Teresa Liu survived 20 years of confinement for her faith. Now she forgives her captors as she leads converts,It’s almost as if Teresa Liu is making up for lost time.
Liu is an 86-year-old Catholic woman in Australia who has guided hundreds of ethnic Chinese into the faith, years after spending a significant part of her youth in a communist Chinese prison.
Liu had an evangelistic spirit from a young age. As a young woman, she joined the Catholic organization the Legion of Mary in her native Guangzhou (Canton), in southern China. The group, which operates worldwide, seeks to spread the Catholic faith. She had also been discerning a religious vocation with the Carmelite nuns.
Two events interrupted the life she had envisioned for herself.

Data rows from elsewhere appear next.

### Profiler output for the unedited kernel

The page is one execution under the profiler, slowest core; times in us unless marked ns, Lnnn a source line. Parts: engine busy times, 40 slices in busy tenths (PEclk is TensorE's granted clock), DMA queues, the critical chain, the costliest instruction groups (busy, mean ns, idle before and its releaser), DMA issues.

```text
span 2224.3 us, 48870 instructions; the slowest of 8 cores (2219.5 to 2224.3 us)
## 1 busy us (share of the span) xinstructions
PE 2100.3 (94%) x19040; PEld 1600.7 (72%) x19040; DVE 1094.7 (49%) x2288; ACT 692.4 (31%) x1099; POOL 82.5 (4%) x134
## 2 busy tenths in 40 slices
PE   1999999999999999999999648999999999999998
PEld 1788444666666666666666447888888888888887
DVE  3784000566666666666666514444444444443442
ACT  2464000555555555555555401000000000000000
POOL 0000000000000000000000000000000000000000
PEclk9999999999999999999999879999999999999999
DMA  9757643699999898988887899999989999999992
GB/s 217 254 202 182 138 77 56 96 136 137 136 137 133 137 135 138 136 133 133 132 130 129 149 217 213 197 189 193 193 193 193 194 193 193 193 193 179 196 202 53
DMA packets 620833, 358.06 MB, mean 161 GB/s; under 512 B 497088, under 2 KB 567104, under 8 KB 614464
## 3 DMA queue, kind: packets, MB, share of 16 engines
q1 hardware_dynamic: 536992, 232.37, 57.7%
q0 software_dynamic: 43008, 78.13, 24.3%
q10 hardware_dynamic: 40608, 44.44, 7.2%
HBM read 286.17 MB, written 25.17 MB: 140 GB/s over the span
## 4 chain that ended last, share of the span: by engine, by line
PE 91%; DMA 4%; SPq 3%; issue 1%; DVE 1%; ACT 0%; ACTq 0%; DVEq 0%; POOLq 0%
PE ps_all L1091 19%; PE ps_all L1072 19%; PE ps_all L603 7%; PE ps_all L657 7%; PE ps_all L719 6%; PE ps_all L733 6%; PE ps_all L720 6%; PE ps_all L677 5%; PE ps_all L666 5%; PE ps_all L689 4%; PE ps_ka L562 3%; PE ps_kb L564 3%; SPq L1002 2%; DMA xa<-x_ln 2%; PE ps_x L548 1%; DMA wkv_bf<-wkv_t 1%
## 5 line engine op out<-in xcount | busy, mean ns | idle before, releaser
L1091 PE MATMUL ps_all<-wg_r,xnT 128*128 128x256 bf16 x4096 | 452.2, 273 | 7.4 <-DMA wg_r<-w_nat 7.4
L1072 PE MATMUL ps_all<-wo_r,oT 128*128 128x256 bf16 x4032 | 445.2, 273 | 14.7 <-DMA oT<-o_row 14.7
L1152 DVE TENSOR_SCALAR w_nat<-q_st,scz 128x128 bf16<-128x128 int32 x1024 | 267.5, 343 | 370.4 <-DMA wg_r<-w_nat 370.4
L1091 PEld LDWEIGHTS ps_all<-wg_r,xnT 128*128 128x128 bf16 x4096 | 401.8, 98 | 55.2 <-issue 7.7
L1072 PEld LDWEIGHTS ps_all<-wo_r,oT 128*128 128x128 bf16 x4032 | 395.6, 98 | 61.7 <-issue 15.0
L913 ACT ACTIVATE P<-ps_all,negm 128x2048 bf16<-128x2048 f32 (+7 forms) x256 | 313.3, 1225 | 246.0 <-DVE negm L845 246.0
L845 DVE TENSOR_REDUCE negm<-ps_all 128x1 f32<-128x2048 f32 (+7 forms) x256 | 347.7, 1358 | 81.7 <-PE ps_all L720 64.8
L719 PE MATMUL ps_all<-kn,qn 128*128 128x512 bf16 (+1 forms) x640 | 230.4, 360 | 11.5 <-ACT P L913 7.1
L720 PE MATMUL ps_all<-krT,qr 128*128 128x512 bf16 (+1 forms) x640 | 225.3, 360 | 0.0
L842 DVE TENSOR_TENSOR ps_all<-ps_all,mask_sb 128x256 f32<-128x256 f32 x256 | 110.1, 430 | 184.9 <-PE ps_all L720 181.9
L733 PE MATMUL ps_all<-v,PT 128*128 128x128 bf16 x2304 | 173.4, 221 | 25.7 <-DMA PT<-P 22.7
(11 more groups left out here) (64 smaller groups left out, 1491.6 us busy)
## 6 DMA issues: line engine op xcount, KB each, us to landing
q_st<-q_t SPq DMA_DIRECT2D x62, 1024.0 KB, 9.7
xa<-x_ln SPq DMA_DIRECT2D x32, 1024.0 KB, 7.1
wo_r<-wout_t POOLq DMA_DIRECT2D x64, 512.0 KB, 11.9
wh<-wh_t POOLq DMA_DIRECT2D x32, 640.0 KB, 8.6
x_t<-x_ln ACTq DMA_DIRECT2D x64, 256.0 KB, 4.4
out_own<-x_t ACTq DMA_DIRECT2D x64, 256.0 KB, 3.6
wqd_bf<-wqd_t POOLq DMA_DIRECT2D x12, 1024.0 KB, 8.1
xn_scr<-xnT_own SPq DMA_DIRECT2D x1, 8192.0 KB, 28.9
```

If she was uncertain whether God wanted her to be a consecrated religious, she seems to have found an answer when John Bosco Liu came into her life.

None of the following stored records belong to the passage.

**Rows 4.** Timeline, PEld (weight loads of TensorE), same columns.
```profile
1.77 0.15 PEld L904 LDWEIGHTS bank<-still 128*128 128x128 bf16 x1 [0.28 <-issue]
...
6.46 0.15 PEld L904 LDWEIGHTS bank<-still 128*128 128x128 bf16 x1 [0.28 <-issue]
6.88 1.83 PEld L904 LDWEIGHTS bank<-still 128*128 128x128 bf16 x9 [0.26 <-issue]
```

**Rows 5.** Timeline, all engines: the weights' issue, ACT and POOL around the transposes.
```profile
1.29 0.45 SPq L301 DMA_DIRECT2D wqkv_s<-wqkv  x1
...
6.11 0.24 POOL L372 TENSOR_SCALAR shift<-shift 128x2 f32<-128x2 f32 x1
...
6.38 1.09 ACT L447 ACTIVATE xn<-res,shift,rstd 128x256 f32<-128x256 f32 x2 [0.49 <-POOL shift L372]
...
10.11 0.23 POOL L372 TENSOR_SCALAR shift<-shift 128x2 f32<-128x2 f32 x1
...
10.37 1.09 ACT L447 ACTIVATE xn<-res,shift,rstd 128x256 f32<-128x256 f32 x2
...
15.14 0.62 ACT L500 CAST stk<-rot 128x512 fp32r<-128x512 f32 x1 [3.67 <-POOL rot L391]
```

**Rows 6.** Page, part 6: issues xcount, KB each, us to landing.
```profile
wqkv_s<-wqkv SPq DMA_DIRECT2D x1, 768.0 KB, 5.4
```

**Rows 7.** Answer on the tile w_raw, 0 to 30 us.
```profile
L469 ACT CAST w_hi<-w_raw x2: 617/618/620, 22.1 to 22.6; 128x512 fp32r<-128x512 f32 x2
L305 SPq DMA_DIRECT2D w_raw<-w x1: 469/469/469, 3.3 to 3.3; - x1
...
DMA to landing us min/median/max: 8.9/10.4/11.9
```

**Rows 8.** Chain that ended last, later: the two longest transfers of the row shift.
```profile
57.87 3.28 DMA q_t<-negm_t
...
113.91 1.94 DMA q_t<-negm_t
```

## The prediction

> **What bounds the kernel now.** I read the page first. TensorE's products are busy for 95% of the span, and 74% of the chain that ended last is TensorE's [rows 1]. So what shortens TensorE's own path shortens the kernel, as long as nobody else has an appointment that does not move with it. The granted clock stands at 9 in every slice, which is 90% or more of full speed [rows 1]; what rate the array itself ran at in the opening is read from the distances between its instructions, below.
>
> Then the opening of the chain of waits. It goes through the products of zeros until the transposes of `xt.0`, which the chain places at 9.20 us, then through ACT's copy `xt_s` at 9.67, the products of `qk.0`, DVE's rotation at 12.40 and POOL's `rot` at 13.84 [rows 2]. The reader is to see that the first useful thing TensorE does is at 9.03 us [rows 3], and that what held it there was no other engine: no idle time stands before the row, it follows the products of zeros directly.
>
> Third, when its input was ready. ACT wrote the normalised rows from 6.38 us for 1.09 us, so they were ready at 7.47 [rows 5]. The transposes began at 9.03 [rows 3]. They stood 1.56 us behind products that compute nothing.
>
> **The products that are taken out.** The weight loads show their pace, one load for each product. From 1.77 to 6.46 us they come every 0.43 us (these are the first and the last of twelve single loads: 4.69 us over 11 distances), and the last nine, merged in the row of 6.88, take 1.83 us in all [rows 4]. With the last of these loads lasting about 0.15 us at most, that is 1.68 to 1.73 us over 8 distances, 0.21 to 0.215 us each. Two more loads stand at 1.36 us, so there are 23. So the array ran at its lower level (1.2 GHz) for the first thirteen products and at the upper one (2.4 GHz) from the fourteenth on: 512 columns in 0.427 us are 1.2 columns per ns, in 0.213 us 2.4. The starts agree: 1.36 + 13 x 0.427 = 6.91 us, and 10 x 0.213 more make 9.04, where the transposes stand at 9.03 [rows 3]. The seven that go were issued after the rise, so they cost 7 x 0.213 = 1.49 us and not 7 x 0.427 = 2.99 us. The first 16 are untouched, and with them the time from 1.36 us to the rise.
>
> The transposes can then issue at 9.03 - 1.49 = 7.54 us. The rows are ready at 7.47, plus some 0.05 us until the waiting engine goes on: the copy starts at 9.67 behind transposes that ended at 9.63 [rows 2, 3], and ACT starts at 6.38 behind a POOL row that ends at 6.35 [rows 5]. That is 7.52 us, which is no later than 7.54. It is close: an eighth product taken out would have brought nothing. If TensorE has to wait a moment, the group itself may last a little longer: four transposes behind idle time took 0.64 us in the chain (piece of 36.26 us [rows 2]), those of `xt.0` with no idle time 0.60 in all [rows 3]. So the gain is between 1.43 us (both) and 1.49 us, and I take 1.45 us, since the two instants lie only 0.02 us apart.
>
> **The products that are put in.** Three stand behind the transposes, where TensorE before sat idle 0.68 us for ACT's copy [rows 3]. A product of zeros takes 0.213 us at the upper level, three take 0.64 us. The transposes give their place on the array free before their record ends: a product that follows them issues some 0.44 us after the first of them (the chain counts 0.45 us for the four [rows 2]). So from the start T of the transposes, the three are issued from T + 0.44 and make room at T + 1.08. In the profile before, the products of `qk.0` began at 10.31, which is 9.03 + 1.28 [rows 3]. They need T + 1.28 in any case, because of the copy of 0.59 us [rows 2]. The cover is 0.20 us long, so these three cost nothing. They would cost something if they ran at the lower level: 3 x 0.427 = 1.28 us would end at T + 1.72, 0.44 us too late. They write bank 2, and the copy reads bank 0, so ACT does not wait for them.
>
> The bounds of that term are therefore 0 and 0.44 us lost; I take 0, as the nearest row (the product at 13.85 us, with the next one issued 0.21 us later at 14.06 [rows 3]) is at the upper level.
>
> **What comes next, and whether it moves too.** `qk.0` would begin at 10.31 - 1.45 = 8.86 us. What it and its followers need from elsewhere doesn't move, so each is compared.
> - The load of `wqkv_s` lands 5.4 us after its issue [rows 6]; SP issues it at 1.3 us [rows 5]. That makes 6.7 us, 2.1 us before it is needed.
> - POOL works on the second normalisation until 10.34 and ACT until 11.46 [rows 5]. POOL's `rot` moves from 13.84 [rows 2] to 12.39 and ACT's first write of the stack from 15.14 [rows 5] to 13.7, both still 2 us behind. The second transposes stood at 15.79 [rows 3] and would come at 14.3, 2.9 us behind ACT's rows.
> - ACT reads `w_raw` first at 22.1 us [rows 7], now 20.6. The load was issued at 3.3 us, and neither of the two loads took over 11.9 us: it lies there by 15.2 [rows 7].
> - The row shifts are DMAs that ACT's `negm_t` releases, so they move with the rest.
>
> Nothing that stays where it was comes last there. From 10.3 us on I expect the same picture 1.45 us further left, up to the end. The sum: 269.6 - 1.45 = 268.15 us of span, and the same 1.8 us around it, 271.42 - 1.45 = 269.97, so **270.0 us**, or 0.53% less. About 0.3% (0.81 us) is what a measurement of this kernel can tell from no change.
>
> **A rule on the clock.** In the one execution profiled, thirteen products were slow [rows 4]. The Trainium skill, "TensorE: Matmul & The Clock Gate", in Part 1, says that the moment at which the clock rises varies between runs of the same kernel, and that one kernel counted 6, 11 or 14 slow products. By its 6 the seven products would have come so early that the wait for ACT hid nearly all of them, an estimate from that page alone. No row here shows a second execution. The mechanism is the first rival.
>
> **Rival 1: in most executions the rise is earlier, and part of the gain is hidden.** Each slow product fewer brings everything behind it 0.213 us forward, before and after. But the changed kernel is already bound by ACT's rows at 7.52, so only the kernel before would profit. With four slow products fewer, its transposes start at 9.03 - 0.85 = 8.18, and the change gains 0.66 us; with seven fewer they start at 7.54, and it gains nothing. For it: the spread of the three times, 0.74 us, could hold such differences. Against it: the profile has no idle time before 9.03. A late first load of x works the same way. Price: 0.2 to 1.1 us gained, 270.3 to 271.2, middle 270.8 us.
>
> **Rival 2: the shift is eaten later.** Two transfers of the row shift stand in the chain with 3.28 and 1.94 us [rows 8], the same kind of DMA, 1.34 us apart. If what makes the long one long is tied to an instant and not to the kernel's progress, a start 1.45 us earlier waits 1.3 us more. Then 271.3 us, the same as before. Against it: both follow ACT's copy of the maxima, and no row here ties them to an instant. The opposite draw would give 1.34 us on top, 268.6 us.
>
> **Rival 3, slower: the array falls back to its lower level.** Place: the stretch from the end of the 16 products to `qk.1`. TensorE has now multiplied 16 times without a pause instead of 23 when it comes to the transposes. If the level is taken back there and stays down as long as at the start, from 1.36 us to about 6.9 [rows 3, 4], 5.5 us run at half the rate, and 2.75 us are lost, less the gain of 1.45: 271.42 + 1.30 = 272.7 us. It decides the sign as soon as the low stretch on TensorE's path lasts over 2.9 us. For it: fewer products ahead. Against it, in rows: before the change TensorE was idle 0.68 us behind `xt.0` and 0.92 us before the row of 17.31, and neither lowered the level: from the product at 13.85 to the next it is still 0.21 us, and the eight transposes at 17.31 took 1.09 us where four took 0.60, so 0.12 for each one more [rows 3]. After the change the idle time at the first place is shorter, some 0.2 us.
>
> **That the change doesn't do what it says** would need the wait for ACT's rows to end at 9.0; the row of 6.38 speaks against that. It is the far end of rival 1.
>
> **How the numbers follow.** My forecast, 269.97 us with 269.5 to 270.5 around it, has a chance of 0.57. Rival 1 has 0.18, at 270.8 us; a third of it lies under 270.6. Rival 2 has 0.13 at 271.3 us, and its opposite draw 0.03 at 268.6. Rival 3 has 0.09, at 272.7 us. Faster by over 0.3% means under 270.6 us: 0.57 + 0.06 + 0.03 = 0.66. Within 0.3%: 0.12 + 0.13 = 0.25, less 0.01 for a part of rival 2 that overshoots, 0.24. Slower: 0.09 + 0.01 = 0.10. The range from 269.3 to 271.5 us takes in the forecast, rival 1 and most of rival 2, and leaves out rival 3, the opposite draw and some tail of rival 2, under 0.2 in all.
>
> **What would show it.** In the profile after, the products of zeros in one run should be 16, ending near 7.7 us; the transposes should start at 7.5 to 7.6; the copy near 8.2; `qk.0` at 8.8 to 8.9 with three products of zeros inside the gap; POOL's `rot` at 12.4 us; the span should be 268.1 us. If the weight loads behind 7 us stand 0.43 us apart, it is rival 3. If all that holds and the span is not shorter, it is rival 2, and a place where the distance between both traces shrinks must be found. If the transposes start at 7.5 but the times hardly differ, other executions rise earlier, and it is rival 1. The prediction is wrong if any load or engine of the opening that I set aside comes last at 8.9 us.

“He told her that he loved her,” according to a profile of her written for Catholic News Service.
But their plans to marry were interrupted as well, because of their membership in the Legion of Mary, considered an “anti-revolutionary” organization.
It was the late 1950s, and the communist rulers of the People’s Republic of China were exerting more and more control over religion. They set up an alternative to the Catholic Church in order to neutralize the influence and control over segments of the population by a foreign power—the Vatican. The Legion of Mary itself was seen as a “anti-revolutionary” organization, and Teresa and John Bosco’s membership earned them prison sentences. They also refused to join the state-established Chinese Catholic Patriotic Association.
Teresa never had a trial, but ended up serving 20 years. John Bosco was behind bars for 22. The two lovebirds actually spent some of their time in the same prison in Guangzhou. But if they dared to speak or show signs of affection, it could lead to severe punishment. Teresa herself was kept in solitary confinement for several long periods—once for seven months.
She knew, however, that she was never alone. Christ was with her.
Though they could not attend any kind of religious service while in prison, of course, Teresa maintained her life of prayer in secret. Once she was able to lie down to sleep at night, she would pray the Rosary, for example.
“I felt very close to God at that time because in my heart I said, ‘Jesus, now I have nothing but you. Don’t let me leave you,'” she told CNS.
She finally was released in 1977, in the wake of China’s often-violent Cultural Revolution and a new opening to the West. She and John Bosco were married in 1979 and moved to Australia the following year.
But John lived only for 10 more years. He had a massive heart attack one day at Mass, just after receiving Communion.
Teresa carried on, catechizing new immigrants from her native land. Providing them one-on-one faith formation in their own language — Cantonese or Mandarin — she has guided hundreds into the Catholic Church, her pastor, Fr. Janusz Bieniek, pastor and a member of the Congregation of St. Michael the Archangel, told CNS.
“She is very supportive of all initiatives in the parish, especially the work of evangelization with people from China who are thinking of becoming Christian,” said Fr. Bieniek, himself an immigrant, from Poland. “She gathers them, talks to them, personally keeps contact with them and encourages them.”
Recently, Liu was invested as a dame in the Equestrian Order of St. Gregory the Great in recognition of her “outstanding commitment to faith” demonstrated “through her Christian outreach to and conversion of many people in the Archdiocese of Sydney.” Investiture in the order is the highest honor the Church bestows on lay people and is given in recognition of extraordinary service to the Church, CNS explained.
“She is a very credible witness to the faith and at the same time very quiet and unassuming,” he said. “People know about her past, her experiences and sufferings, but she doesn’t boast about this. She … never has any kind of talk about revenge or hatred. She has no anger, so that makes a very big impression on people.”
Liu said she has forgiven her captors, saying they were just doing their job. “They also are victims of the communist system,” she said.
She urged prayers for China, saying the situation for the faithful now is in some ways worse than it was for the Catholics of the 1950s. “They want to destroy every religion,” she said.